‘I think oysters are at their best when they’re nice and small, about 65-70gms,’ says André Hughes, and he should know. André is the grandly-titled Despatch and Depuration Supervisor in Aquaculture at Loch Fyne Oysters, on the shores of Loch Fyne, a sea loch in Argyll and Bute in western Scotland.
André not only oversees the purification of about 20-30,000 oysters a week, he is also half of the despatch team. From a small table in the corner of the oystery, which is occasionally open to visitors (see below), André and just one colleague clean, check, pack and despatch the bulk of those oysters to over 40 Loch Fyne restaurants and other outlets all over the world.
‘Yes,’ says André, ‘all the packing here is done by me and one other guy. Before packing them we always tap two oysters together. They should sound like stones, and be heavy, as they’re full of water. If they can’t hold the water in then they’re not healthy. My dream is to have a machine that does this for me as that’s a lot of oysters to tap every week!’
Loch Fyne oysters have a shelf life of 9 days, excluding the time spent refrigerated, and modern transport means they can be on the other side of the world in 1-2 days. André ships oysters to places including Hong Kong, Singapore and South Africa, though of course many just make the shorter 2-mile journey from the oystery on the southern shore to the original Loch Fyne Restaurant and Oyster Bar at the north-eastern tip of the loch.
But what makes Loch Fyne oysters so desirable? In part it’s the pure nature of Loch Fyne itself, which for 95% of the time is of Class A purity, the purity being measured by the local Health Authority once a week. Even so, the oystery puts the oysters through the purification process anyway, which takes about 42 hours. At any one time there are something like 40,000 oysters contained in 40 tanks.

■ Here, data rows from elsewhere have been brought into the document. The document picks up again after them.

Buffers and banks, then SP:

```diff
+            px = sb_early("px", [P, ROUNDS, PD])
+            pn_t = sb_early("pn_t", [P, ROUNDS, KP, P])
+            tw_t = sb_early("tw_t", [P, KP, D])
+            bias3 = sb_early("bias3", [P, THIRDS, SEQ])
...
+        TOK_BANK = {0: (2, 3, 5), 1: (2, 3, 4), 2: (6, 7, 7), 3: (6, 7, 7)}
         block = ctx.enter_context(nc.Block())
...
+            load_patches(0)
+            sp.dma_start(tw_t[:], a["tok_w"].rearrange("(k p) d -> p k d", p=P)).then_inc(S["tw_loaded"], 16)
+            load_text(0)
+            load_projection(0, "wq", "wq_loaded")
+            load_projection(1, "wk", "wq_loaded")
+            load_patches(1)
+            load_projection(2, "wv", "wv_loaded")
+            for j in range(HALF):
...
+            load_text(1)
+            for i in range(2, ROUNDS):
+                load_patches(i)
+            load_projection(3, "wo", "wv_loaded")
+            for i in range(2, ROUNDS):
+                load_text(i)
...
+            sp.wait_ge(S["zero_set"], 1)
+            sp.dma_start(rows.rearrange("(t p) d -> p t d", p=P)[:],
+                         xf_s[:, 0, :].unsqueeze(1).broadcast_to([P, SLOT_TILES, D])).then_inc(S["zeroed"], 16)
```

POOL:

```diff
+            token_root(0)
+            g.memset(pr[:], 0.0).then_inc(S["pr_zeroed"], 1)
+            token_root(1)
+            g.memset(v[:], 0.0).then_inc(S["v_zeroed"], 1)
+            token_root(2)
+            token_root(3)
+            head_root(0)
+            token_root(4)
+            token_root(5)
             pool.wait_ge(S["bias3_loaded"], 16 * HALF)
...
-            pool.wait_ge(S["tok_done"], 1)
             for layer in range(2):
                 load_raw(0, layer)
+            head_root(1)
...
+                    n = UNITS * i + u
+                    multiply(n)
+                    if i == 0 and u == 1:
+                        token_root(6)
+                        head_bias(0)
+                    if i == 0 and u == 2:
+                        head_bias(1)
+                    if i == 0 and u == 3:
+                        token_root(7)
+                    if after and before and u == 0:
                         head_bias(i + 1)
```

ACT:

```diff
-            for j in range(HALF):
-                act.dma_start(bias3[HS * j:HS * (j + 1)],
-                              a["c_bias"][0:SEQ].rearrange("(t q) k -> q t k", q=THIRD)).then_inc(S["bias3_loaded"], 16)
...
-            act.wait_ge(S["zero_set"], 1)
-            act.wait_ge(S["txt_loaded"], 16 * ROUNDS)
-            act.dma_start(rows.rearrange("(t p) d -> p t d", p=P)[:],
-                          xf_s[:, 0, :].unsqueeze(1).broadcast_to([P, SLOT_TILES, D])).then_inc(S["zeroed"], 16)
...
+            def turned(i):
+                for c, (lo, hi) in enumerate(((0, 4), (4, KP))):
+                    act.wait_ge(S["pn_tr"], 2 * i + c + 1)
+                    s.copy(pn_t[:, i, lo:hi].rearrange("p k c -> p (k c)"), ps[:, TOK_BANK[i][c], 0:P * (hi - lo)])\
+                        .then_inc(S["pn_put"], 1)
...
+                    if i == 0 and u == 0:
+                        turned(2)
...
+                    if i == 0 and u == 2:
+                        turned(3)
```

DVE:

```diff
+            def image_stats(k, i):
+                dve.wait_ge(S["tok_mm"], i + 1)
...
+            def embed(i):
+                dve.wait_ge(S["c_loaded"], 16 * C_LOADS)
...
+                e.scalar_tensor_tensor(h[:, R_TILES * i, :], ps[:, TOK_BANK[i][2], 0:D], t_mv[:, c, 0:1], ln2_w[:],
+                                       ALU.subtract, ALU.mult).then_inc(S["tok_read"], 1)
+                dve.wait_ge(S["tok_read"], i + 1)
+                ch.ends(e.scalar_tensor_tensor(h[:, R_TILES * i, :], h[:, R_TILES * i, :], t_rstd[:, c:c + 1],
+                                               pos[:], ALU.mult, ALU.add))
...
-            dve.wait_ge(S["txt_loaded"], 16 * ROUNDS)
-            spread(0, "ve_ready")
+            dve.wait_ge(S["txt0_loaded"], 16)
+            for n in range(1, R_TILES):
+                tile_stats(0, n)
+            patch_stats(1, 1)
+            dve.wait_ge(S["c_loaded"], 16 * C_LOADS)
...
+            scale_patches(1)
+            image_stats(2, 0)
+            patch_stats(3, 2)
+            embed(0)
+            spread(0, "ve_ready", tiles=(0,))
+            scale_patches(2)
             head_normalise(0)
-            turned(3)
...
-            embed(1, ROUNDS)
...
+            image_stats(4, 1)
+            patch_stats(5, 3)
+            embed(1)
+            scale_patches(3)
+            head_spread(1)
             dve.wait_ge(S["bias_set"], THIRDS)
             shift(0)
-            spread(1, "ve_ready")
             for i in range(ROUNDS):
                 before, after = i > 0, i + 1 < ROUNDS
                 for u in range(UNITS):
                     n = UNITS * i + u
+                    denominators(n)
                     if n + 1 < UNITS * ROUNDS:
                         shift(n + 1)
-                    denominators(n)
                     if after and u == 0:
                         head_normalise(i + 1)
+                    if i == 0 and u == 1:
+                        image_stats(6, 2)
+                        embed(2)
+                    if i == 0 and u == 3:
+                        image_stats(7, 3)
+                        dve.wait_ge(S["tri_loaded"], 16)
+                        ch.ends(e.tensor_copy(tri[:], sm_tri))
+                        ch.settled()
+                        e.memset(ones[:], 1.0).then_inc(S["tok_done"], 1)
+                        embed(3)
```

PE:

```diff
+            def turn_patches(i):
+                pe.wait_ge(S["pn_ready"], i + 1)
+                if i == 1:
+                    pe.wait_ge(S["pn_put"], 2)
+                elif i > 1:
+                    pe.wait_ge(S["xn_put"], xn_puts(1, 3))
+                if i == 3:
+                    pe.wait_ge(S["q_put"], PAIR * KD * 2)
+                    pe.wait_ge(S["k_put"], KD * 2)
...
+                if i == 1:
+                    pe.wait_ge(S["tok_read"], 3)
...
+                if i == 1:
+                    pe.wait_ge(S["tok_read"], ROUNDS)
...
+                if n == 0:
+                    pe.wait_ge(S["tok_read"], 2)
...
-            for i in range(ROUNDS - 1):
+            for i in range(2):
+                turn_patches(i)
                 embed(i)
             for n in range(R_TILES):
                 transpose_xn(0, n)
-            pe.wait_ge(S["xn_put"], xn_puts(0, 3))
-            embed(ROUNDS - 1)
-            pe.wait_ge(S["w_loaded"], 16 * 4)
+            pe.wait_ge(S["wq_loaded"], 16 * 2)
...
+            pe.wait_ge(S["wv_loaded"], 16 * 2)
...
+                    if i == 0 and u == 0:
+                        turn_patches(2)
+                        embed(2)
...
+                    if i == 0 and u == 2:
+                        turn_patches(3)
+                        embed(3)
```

Although Loch Fyne oysters are now known all over the world, the company was only started in 1978 and the oysters aren’t native to the loch, though clearly they thrive here.
‘The oysters here are Pacific oysters,’ André explains. ‘They always will be, wherever you buy. Our waters don’t achieve high-enough temperatures for the Pacific oysters to breed, so we buy them from a hatchery when they’re about the size of your fingernail. Our native oysters take twice as long to grow so they’re not as commercially viable. They’re very nice oysters, they’re a bit meatier than the Pacific, which have a more delicate taste. But you’ll pay twice as much for a native oyster as they take twice as long to grow.’
Loch Fyne Restaurant
After so much talk about oysters, and advice from someone who is clearly passionate about his job, there’s only one thing to do – head for the restaurant and sample a dozen of them. They’re served with lemon, green tabasco, red tabasco, and a red wine and shallot salsa. We try each option in turn and although the salsa is a hit, we decide the oysters are so good they slip down best when au naturel. Oh, and with a glass of crisp Spanish Verdejo too. Who needs pearls when you’ve got oysters?